How to tell a man who was suffering the tortures of the damned to "calm down" and make matters easier for his rescuers? Burns! Every human's worst fear!
Rue gave them the least trouble of all. She was barely moving now, and Brenna knew that was not a good sign. The once-lovely blonde was hairless and cooked within her own hide, unresponsive even as they gently pushed her inside the third Pod.
Tumaini was rousing, fighting his lifesaving prison. As Yuri strung the loaded Pods together, Brenna hovered beside Beno's carrier, talking through the Pod's intercom. "Tumaini? It's okay. We've got you. Relax. Going to tow you back to Chase One . .
Distorted mumbling. "Bad ... bad ... fire. Can't get loose ... bulkhead's giving way ... overload! Have to ... have to get out! Morgan? Morgan, help! Rue!" His eyes focused on Brenna for a split second, faint recognition dawning. "Brenna ... ?" The breathing apparatus forced air over his burned skin around mouth and nose—necessary, but hurting him. Tumaini gasped and cried hoarsely. "Morgan ... Morgan got Rue out of that... oh, God! She hit the bulkhead so hard. Her neck ... I think ... he pulled me out, too..." The pitiful voice faltered, faded away in labored breathing.

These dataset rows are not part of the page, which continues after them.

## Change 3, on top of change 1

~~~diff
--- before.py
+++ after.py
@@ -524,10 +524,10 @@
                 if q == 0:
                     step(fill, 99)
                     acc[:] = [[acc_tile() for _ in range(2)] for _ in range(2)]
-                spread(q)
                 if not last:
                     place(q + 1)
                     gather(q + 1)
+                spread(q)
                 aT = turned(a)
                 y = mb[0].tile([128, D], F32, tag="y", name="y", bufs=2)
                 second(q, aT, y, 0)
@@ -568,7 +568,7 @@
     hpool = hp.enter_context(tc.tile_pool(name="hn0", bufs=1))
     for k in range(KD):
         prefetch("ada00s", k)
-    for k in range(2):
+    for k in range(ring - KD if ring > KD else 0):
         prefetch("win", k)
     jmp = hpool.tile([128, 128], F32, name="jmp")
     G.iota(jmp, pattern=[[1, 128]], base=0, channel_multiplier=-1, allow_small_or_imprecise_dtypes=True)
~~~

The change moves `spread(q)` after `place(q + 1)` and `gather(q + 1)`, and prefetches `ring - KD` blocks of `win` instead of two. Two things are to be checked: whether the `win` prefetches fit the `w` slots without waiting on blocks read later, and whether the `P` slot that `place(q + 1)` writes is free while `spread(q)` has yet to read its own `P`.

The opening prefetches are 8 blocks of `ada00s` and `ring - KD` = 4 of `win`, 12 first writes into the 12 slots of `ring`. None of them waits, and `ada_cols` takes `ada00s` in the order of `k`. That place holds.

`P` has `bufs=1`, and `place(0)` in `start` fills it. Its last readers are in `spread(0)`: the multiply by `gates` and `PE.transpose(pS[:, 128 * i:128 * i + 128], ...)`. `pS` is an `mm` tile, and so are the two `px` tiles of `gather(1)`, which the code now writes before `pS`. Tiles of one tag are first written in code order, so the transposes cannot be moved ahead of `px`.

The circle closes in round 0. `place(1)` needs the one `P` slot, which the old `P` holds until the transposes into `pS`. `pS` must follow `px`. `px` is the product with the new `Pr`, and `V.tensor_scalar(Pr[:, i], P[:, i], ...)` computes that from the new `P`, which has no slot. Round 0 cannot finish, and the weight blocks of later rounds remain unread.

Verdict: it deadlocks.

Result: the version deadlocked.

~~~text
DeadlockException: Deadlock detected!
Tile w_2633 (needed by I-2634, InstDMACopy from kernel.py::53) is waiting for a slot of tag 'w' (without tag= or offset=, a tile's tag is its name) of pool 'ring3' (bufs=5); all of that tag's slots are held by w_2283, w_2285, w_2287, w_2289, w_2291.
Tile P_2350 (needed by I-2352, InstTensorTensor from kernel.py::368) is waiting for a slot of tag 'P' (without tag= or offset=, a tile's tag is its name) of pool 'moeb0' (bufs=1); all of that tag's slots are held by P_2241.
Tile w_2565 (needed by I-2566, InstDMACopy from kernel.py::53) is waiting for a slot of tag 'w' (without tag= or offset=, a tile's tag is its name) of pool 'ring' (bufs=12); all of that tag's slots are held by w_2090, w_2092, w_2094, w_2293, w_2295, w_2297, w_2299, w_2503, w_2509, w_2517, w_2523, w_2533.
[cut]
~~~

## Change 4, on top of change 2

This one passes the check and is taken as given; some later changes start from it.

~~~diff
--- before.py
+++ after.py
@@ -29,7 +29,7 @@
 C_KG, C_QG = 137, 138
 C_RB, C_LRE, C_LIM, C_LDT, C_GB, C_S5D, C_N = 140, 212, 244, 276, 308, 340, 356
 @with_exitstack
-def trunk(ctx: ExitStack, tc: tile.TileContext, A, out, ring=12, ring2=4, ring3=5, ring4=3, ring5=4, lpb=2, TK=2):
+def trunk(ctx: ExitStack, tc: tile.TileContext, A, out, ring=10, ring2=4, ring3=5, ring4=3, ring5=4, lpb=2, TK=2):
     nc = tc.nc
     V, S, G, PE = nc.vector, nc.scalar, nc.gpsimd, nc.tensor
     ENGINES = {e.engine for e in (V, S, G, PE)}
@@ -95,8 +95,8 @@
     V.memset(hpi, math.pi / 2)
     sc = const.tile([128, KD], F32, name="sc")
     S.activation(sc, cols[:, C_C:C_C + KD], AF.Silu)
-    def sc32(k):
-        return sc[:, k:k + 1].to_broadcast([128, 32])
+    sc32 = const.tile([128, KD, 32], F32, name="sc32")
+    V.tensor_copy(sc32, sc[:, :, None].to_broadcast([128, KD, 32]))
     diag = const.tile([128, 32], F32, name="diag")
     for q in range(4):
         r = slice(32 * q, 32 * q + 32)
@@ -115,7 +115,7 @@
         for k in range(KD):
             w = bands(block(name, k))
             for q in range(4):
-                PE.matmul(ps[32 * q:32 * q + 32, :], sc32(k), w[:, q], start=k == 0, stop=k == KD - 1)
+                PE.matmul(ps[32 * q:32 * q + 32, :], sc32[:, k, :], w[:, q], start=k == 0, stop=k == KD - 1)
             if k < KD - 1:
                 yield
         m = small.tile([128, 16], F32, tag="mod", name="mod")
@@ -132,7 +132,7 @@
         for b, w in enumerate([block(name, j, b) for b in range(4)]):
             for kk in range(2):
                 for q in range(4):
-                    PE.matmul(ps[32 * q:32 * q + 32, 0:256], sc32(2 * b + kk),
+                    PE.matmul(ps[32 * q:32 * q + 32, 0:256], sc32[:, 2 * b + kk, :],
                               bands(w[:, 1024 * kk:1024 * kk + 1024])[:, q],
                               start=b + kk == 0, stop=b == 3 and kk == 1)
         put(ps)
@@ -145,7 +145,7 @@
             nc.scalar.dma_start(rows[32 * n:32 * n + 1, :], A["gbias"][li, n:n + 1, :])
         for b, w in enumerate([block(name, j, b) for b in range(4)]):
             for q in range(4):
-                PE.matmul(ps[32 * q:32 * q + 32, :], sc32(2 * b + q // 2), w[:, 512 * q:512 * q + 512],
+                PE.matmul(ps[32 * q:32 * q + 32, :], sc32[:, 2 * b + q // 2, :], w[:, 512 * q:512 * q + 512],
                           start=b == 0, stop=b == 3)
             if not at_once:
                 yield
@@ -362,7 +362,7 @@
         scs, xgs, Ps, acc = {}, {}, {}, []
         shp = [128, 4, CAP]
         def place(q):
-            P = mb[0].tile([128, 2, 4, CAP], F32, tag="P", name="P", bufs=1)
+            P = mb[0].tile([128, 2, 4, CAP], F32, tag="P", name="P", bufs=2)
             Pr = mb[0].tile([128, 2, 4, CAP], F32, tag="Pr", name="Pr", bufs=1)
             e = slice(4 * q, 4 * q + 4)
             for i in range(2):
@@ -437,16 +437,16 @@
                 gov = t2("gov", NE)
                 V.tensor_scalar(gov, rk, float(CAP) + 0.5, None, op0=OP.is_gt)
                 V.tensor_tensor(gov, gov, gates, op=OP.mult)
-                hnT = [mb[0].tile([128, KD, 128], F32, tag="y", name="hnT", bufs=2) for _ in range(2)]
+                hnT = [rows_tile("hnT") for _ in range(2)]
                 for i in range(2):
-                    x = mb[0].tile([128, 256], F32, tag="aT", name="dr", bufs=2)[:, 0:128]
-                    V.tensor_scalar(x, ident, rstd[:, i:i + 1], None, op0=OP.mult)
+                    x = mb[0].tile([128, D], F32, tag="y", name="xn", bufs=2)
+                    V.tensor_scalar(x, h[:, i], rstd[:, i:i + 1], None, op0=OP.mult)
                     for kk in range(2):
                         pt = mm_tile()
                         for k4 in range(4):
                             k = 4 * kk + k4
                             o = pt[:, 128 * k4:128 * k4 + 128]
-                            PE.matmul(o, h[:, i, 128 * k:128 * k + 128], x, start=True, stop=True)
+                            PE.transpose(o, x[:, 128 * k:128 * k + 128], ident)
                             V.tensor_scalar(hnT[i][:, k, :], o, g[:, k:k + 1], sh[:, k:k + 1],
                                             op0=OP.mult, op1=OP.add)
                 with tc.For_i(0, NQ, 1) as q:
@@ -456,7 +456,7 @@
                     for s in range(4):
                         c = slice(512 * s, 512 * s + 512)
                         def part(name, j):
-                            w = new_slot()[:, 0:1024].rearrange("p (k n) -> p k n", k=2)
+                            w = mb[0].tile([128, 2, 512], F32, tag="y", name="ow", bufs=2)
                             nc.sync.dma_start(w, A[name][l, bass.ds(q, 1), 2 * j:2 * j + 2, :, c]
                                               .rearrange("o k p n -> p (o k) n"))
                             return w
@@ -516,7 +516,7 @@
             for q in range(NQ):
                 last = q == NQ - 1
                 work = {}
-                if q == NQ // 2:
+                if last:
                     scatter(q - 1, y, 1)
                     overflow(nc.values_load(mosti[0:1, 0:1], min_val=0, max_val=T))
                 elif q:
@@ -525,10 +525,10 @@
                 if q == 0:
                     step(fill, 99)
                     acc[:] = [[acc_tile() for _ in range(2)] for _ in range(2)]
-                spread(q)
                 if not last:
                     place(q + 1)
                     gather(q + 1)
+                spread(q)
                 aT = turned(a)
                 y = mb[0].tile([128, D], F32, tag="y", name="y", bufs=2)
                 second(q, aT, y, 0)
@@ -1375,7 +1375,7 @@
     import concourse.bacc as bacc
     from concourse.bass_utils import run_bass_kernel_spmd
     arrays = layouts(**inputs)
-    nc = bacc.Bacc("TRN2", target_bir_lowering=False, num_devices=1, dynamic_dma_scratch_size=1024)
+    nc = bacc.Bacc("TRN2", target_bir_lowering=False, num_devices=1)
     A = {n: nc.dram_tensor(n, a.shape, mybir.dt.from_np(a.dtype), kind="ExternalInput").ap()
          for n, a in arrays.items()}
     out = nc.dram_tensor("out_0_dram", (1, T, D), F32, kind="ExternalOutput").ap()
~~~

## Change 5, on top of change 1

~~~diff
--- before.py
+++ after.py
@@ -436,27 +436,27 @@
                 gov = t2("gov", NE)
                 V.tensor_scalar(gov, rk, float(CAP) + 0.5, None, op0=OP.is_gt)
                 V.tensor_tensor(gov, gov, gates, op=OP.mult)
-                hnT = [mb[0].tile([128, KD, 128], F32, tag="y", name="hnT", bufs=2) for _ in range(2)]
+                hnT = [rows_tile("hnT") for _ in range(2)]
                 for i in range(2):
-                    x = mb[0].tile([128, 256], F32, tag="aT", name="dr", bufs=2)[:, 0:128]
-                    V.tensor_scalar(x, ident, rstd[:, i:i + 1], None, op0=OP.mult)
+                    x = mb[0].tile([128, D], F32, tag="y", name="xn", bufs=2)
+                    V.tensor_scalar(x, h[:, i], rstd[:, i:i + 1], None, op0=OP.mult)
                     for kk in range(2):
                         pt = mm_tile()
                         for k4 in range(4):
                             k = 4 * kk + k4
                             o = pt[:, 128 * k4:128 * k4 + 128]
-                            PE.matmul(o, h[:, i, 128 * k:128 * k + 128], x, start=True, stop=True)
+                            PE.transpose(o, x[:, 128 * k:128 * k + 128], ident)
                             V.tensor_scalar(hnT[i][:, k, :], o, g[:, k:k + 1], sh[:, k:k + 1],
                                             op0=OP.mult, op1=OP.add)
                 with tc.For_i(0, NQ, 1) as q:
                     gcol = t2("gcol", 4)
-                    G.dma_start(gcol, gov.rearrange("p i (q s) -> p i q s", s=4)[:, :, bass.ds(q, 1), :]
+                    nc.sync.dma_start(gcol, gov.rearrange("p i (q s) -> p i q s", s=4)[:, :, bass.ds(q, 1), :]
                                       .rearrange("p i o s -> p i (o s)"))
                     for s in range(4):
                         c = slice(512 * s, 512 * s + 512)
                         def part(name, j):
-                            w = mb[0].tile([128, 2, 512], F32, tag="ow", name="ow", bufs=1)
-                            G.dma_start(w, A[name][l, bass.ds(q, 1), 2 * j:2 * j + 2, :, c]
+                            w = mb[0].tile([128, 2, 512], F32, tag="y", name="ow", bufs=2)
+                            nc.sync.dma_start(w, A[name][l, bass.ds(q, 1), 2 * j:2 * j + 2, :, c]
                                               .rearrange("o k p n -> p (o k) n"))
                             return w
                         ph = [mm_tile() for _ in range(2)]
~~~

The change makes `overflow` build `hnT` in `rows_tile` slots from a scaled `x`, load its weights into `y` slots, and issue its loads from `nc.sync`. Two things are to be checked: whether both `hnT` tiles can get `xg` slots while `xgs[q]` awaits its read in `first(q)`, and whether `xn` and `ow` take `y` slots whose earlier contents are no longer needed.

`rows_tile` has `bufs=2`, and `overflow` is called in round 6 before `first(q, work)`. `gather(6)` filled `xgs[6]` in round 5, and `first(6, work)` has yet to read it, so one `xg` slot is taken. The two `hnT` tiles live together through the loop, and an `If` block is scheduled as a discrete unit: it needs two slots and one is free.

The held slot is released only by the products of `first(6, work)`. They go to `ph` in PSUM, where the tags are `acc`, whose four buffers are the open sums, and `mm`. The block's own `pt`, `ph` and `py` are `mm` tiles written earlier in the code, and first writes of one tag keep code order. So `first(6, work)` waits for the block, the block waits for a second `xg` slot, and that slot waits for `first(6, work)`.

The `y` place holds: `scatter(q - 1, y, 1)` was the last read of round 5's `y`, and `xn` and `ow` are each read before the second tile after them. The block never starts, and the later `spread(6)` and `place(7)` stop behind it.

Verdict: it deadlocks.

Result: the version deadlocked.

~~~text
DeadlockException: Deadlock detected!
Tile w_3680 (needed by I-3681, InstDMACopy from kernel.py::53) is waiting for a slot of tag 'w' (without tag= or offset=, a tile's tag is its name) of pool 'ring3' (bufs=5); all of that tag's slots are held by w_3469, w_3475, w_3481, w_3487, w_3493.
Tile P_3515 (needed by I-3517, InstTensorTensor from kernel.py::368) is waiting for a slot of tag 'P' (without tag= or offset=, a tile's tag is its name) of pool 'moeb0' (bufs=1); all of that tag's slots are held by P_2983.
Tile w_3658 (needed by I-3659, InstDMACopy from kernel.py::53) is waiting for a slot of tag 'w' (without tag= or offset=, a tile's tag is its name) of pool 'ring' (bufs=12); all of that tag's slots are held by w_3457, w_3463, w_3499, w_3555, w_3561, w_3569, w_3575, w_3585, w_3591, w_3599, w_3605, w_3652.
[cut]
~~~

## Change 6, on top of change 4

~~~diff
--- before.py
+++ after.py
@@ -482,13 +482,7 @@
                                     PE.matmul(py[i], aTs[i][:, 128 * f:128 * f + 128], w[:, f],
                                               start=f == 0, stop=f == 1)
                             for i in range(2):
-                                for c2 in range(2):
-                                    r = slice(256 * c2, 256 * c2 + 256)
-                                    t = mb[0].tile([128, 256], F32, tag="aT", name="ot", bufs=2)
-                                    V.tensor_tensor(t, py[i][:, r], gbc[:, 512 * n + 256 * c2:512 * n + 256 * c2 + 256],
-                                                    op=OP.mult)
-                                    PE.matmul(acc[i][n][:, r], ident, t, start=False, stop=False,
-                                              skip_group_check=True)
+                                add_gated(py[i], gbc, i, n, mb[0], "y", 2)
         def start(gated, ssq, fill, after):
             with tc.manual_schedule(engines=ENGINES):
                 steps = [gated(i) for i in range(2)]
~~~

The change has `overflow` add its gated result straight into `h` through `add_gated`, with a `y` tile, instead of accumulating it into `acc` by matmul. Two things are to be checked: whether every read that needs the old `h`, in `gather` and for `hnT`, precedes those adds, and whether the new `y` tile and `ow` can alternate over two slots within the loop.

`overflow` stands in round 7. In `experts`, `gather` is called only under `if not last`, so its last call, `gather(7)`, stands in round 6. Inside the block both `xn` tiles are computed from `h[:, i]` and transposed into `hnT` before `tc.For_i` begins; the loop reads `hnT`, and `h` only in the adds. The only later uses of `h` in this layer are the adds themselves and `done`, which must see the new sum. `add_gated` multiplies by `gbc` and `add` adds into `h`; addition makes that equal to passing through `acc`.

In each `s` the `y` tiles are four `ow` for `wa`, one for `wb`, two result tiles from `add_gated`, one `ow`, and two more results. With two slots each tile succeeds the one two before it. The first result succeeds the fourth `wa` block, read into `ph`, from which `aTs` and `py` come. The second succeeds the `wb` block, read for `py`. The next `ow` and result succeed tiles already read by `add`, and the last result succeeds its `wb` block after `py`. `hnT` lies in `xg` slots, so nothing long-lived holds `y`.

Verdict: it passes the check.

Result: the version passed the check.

Shoje's paging frequency chirped in Brenna's headphones. "Data feed shut down on board, Brenna. The book says to locate and remove on-board recorder if possible..."
The book. What they were supposed to do, in the event of the never-could-happen disaster. Mustn't lose the data. They had to find out what to correct, so that the next time...
The next time!
Brenna refused to give in to her bitter heartache. Time blurred. She was doing all the right things without conscious thought. She and Yuri sealed the Pods, putting the bubbles on self-contained life-support. That was necessary before they took their comrades out
to the sled, because they would have to blow the air-lock doors to get free of Prototype II. The outrush of released ship's atmosphere made the carriers bob, even though Brenna and Yuri had anchored them well before firing the door bolts. The stera-gel cushioned the wounded crew members, fortunately.
They left beacons on the battered hulk, homing signals for the salvage crew that would be coming out to get her.
No way for a proud lady to end her voyage to the stars...
Carefully, Brenna and Yuri made their way over to Chase One, Yuri handling the sled while Brenna floated on a tether and kept the three Carriers from jouncing too much in action-reaction movements. Once they were inside the equipment bay, they tied the Carriers fast. Yuri hurried forward, taking the controls. Their computer-calculated rendezvous point with Dr. Ives's med team was on the boards, but no pilot quite trusted the programs to do the job as well as a human could. Brenna felt the thrusters firing, altering their vector once again. Hector and Shoje would be following them, leaving Prototype II behind and running escort for Chase One, just in case something else went wrong while they were on their way to meet Dr. Ives.
"Slow and steady," Brenna cautioned everyone. Not needed. They were all very much aware that acceleration stress might add to the victims' pain and detract from their chances for life. Yuri and Hector built the Chase ships' speed with skill.
At this closing range, communications lag was minimal. Dr. Ives was hurrying to meet them, her medical announcements preceding her. "Brenna? We've got the latest biomed data you fed us. Rough. Not good. But you know that. Once my team's aboard Chase One, set vector for Mars orbit, the Wyoma Lee Foix Space Hospital. Do not head for FTL Station. We can't begin to treat them there. We simply haven't enough equipment."
Brenna was badly shaken. FTL Station had a modern sickbay, one of the best available. But now Helen Ives was saying it wasn't good enough, not for Morgan, Tumaini, and Rue. Mars was far away. Too far? Could Morgan and the others hang on till Chase One reached the W.L.F. Space Hospital orbiting the red planet?